ECE2016 Oral Communications Obesity (5 abstracts)
Emory University, Atlanta, Georgia, USA.
Duplication of the guanine nucleotide-binding protein beta subunit 3 (GNB3) gene is associated with early-onset obesity in individuals with an unbalanced chromosome translocation. Additionally, a cytosine to thymine (C825T) polymorphism in GNB3 is associated with hypertension, obesity and metabolic syndrome; however, the mechanism of GNB3-related obesity is unknown. We created BAC-transgenic mice that carry an extra copy of the human risk-allele (T) of GNB3.
Heterozygous mice express transgenic GNB3 in whole brain, hypothalamus, olfactory bulb, and cerebellum at levels significantly greater than endogenous Gnb3.

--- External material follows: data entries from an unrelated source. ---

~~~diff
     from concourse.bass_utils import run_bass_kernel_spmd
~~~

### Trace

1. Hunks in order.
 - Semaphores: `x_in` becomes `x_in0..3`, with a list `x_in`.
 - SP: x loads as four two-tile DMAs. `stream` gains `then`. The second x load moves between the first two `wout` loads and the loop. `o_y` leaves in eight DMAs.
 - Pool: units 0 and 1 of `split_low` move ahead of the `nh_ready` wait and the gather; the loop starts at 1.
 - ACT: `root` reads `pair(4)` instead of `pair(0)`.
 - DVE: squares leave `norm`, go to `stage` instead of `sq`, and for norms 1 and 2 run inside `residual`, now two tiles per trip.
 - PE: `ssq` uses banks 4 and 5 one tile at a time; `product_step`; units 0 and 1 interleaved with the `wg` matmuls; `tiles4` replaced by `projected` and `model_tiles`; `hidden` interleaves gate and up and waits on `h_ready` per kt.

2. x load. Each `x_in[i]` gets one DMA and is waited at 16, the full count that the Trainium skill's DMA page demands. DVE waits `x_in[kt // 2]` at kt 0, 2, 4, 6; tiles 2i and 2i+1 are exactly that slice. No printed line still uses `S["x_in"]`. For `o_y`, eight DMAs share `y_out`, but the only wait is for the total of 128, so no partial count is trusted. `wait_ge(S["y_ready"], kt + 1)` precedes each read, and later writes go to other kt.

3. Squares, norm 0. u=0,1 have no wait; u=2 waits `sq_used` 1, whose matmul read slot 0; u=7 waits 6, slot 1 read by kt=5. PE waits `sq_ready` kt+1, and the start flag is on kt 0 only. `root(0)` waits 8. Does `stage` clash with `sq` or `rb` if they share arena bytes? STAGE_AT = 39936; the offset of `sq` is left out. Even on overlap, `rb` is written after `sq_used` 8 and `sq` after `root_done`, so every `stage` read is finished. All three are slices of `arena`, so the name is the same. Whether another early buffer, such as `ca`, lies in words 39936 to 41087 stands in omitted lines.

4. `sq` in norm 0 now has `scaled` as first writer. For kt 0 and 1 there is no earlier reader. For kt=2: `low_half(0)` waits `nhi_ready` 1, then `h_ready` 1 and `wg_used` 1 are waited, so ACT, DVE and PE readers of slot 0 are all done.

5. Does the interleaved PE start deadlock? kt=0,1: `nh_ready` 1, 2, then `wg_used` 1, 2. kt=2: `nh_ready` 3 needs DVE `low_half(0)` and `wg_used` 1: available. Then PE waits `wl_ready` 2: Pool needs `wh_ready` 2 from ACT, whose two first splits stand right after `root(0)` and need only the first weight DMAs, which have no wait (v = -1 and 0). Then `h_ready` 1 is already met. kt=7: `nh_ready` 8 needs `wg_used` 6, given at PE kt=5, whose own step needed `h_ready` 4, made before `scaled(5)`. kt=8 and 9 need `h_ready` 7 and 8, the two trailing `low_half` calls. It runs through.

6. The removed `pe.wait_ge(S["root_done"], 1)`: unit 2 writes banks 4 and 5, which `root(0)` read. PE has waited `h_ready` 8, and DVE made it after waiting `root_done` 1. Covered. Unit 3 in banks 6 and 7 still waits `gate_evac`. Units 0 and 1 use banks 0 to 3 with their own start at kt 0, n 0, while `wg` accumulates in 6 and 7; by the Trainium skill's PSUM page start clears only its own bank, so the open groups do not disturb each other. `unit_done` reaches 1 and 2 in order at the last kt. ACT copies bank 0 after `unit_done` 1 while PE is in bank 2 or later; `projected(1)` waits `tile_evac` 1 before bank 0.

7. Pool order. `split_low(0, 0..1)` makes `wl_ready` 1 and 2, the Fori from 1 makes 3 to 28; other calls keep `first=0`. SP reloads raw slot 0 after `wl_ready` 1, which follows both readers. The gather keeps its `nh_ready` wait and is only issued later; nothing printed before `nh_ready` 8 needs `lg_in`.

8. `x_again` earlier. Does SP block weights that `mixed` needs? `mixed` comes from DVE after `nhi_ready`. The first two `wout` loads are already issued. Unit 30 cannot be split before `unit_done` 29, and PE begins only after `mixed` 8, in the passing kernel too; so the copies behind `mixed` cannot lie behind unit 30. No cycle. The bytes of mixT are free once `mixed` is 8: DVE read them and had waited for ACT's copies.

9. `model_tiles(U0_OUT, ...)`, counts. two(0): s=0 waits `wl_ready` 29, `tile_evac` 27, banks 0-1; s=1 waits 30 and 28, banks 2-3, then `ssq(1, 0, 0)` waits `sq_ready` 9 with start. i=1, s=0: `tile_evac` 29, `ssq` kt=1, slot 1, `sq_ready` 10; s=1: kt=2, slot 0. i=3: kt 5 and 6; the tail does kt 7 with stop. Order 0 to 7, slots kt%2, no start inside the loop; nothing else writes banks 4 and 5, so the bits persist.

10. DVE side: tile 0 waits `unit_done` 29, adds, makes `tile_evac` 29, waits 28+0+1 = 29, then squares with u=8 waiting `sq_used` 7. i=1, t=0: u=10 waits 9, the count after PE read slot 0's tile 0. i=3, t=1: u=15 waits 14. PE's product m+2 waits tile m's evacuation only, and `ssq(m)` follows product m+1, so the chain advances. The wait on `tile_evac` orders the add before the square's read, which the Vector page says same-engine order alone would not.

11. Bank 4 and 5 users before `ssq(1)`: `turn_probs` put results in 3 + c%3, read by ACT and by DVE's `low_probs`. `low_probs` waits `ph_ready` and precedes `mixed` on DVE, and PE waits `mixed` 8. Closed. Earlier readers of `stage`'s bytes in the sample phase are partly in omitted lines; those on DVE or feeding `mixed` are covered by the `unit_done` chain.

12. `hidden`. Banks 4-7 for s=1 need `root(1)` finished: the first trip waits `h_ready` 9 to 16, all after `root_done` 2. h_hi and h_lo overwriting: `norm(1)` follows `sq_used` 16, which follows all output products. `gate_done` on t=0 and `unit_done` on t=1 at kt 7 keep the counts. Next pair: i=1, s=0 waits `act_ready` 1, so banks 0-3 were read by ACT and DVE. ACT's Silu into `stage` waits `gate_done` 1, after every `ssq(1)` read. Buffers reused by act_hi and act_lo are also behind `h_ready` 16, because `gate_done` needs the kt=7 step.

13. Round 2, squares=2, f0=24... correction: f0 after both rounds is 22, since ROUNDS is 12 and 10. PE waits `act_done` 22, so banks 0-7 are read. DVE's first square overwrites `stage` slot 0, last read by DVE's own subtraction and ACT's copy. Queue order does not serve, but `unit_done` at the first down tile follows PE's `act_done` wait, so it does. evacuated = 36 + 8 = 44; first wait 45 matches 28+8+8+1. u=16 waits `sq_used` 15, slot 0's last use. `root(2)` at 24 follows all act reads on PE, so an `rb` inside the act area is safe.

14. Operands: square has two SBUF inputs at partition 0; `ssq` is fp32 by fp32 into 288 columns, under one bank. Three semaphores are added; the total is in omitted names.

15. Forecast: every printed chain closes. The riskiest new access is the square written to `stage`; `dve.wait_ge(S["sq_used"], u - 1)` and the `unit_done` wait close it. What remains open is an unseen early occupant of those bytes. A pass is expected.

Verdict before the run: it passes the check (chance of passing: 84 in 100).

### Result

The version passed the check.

These GNB3-T mice weigh significantly more than their wild-type littermates starting at age 67 weeks (P=0.002). At 20 weeks, GNB3-T mice have increased adiposity, indicated by greater subcutaneous and visceral white adipose tissue (WAT) and brown adipose tissue (BAT) depots, larger white adipocytes, and larger livers compared to wild-types. Lean mass is approximately the same in GNB3-T and wild-type mice, suggesting that the difference in weight is strictly due to an increase in fat mass. GNB3-T mice have similar food intake and activity levels compared to wild-types. Fasting plasma ghrelin and PYY levels are similar to wild-types, while amylin is elevated in GNB3-T mice at 20 weeks, indicating proper satiety. GNB3-T mice have glucose intolerance and elevated fasting plasma glucose, insulin, C-peptide, consistent with type 2 diabetes. GNB3-T mice also have higher fasting plasma leptin, triglycerides, total cholesterol and phospholipids compared to wild-types. Volume oxygen consumed, heat produced and respiratory exchange ratio are not significantly different in GNB3-T mice and wild-types. GNB3-T mice have difficulty maintaining core body temperature during acute cold stress compared to wild-types. Citrate synthase activity in subcutaneous WAT and BAT depots is not different in GNB3-T and wild-types. GNB3-T mice have lower Ucp1 expression in subcutaneous WAT. Taken together, these data support a role for GNB3 overexpression in obesity and metabolic syndrome.